Unknown to the Polish health advocate, his words hang framed in the
Warsaw office of Philip Morris Cos., in the form of a letter he wrote to Bill
Clinton asking the U.S. president to tighten controls on U.S. tobacco
companies' international marketing.
"It's kind of a joke," says Margaret Kowalczyk, the company's
corporate-affairs director, with a laugh as she glances at the 1993 missive
on her wall.
But Dr. Zatonski, who runs Poland's Health Promotion Foundation, is no
joke. "He's very skillful and charismatic," says Ms. Kowalczyk in a more
serious tone, adding, "Poland has a very sophisticated and effective
antitobacco lobby."
Poland?
Hints of Change
For years, Poles have smoked 118 packs per person annually, more
cigarettes per person than almost anywhere in the world. Leading global
tobacco companies have invested around $1 billion here over the past
decade to buy and develop Polish cigarette factories, and they spend
millions more each year to market their products. Cigarette smoke wafts
down streets, clouds cafes and permeates the clothes of the person next to
you on the bus.
But out of this haze, some hints of change are emerging.

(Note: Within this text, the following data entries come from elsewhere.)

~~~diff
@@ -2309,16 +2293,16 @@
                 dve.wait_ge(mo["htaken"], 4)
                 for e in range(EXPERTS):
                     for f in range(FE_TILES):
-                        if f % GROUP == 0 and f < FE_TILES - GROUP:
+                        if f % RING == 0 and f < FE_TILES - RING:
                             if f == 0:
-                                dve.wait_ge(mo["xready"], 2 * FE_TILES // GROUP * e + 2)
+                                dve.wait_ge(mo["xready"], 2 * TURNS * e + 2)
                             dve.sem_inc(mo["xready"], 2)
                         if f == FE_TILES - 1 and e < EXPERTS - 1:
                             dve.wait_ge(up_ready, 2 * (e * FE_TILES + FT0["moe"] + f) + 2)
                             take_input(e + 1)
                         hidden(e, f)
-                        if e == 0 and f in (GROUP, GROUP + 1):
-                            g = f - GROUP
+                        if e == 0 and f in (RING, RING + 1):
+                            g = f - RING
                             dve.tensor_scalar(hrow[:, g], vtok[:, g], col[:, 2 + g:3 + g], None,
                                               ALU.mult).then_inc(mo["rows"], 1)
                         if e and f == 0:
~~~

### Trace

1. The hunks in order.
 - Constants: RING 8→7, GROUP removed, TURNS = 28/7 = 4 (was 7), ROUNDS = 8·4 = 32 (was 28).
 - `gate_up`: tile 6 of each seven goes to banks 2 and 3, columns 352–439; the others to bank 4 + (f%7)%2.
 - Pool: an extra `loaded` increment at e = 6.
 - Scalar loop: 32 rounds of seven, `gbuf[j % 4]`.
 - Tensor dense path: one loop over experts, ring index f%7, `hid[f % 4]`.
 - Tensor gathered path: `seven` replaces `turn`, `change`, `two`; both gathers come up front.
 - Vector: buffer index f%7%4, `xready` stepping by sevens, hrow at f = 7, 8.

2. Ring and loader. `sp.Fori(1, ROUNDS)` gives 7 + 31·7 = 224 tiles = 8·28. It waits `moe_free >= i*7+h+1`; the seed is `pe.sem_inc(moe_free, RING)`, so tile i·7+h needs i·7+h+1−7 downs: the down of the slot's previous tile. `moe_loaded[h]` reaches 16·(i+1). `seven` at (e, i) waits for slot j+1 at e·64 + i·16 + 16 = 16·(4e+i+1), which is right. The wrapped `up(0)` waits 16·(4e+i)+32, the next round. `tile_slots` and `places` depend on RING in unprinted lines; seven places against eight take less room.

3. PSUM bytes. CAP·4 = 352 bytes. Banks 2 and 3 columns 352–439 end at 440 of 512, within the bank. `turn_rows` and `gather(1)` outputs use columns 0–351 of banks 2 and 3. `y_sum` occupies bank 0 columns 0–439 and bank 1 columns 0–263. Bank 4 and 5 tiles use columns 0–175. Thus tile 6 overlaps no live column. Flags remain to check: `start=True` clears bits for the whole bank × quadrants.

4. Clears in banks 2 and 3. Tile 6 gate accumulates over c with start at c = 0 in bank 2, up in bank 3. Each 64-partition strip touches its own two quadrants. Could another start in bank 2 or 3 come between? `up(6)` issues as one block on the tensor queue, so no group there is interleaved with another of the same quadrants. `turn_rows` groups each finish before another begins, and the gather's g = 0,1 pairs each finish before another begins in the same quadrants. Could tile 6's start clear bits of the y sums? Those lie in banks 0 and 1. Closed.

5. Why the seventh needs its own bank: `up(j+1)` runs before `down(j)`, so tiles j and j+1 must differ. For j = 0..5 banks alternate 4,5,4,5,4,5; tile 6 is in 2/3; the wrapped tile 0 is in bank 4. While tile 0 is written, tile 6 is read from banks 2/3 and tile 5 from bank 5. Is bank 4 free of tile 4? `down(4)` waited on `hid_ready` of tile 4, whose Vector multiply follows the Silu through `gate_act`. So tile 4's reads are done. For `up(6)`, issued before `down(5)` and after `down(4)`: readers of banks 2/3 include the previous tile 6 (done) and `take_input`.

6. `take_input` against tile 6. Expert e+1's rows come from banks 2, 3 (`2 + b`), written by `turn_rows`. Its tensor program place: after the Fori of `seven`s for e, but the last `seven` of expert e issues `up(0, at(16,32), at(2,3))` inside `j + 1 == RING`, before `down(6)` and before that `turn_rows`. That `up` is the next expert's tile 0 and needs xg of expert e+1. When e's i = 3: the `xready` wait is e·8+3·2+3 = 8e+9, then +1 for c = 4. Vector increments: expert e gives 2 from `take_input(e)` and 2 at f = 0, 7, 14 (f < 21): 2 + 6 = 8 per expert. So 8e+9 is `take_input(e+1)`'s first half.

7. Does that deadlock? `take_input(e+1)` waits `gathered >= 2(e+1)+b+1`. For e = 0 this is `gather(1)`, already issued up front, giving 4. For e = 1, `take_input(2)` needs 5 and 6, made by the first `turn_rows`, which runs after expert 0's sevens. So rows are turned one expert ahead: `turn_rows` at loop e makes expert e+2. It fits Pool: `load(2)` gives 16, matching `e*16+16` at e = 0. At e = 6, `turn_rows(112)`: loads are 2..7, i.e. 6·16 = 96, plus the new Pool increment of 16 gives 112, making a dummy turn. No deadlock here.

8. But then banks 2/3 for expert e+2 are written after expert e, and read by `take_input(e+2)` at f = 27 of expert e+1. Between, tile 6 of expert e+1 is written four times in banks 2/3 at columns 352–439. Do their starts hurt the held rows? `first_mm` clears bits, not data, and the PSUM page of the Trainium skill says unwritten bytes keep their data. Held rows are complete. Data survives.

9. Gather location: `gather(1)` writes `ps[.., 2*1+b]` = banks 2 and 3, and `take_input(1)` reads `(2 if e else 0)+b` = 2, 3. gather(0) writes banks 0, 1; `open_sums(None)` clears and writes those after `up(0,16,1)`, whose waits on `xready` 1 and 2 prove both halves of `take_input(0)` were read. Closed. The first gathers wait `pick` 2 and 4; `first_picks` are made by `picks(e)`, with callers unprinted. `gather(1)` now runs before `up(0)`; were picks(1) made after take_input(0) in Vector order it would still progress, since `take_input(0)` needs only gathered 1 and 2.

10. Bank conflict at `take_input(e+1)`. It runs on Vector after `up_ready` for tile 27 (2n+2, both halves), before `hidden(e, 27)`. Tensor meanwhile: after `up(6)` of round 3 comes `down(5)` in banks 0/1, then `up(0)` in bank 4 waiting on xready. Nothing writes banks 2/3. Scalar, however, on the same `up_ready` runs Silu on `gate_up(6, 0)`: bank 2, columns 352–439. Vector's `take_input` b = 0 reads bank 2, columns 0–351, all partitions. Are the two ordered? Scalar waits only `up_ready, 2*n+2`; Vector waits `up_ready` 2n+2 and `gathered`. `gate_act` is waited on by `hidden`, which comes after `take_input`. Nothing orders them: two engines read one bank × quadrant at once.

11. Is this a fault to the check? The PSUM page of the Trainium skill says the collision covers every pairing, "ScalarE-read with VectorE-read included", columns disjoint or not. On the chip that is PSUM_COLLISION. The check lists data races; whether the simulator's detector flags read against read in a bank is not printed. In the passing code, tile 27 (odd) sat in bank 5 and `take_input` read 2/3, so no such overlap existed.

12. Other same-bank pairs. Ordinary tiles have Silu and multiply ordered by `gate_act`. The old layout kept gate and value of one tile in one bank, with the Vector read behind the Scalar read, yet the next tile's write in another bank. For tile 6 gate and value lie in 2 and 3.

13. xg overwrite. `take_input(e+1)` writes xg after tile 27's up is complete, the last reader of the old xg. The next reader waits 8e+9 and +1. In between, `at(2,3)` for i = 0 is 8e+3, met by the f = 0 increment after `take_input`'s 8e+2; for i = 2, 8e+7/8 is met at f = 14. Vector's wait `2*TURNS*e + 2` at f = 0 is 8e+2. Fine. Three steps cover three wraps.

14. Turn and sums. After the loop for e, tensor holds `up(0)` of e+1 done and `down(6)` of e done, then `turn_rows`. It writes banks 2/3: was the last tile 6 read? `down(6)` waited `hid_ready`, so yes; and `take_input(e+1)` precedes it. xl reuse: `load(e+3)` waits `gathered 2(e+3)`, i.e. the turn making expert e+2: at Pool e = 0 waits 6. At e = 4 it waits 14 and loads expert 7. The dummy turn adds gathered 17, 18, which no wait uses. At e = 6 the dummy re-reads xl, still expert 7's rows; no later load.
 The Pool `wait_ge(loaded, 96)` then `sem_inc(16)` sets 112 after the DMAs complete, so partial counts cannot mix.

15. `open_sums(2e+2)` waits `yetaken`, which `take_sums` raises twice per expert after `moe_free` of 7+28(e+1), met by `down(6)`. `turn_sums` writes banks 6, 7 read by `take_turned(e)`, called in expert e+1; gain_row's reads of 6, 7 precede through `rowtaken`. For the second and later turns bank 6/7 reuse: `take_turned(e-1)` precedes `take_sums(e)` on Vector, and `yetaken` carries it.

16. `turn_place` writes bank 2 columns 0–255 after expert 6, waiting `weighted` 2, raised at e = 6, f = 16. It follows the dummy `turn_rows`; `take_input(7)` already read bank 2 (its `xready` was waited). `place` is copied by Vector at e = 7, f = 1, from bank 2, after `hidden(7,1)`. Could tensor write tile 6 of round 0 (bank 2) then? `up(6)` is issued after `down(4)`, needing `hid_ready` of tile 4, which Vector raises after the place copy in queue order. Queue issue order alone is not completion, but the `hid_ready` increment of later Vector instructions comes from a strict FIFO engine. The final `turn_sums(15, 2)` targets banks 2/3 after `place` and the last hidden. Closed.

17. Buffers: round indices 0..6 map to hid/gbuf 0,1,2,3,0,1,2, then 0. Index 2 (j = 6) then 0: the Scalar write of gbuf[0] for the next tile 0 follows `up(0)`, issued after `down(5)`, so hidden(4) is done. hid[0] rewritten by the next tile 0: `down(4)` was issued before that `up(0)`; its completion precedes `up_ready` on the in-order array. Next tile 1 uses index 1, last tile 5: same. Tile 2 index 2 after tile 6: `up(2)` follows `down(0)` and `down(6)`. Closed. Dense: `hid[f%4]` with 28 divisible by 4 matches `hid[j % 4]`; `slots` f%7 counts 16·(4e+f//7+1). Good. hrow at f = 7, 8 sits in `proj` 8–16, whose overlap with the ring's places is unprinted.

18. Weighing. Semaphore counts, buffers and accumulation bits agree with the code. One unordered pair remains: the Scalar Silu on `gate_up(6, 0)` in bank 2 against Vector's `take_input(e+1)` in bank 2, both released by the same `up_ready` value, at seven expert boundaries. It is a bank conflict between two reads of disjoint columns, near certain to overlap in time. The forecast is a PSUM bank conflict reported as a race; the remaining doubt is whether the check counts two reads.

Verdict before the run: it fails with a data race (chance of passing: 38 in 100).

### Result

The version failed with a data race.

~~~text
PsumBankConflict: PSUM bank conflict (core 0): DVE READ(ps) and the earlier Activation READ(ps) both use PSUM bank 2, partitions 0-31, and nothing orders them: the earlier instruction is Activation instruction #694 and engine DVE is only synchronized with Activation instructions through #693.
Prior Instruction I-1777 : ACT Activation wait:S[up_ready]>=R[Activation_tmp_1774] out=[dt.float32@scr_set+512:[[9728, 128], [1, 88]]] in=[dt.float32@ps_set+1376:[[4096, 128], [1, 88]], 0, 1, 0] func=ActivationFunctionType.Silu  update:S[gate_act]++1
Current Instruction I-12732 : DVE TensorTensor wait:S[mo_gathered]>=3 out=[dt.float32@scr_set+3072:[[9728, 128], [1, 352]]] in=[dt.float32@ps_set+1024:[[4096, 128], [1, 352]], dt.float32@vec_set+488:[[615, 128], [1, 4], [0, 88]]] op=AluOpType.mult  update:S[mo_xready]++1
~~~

Unlike in the U.S.,
where tobacco wars have been fought largely through lawsuits, Poland's
elected politicians have taken the lead in tobacco control. As a result,
cigarettes sold in Poland now carry some of Europe's largest and most
explicit health warnings, featuring such messages as "Smoking tobacco
causes cancer." Excise taxes are rising steadily, as is the number of places
where smoking is forbidden. Tobacco advertising already faces tight
restrictions, and they could soon get tougher. Cigarette consumption has
leveled off over recent years, and dropped significantly among some
groups, such as middle-age men.
"Poland really is a leader in tobacco control in the region," says Barbara
Zolty at the World Health Organization's Tobacco-Free Initiative in
Geneva, who credits Dr. Zatonski's movement with putting Poland out
front on the issue. "Dropping tobacco consumption is a concrete example
of success," she adds.
'Huge Marketing Opportunity'
Yet kids still buy cigarettes almost as easily as chewing gum, while women
are lighting up ever faster. Big tobacco keeps pushing, too, lobbying to roll
back restrictions and delay new controls, which it calls futile.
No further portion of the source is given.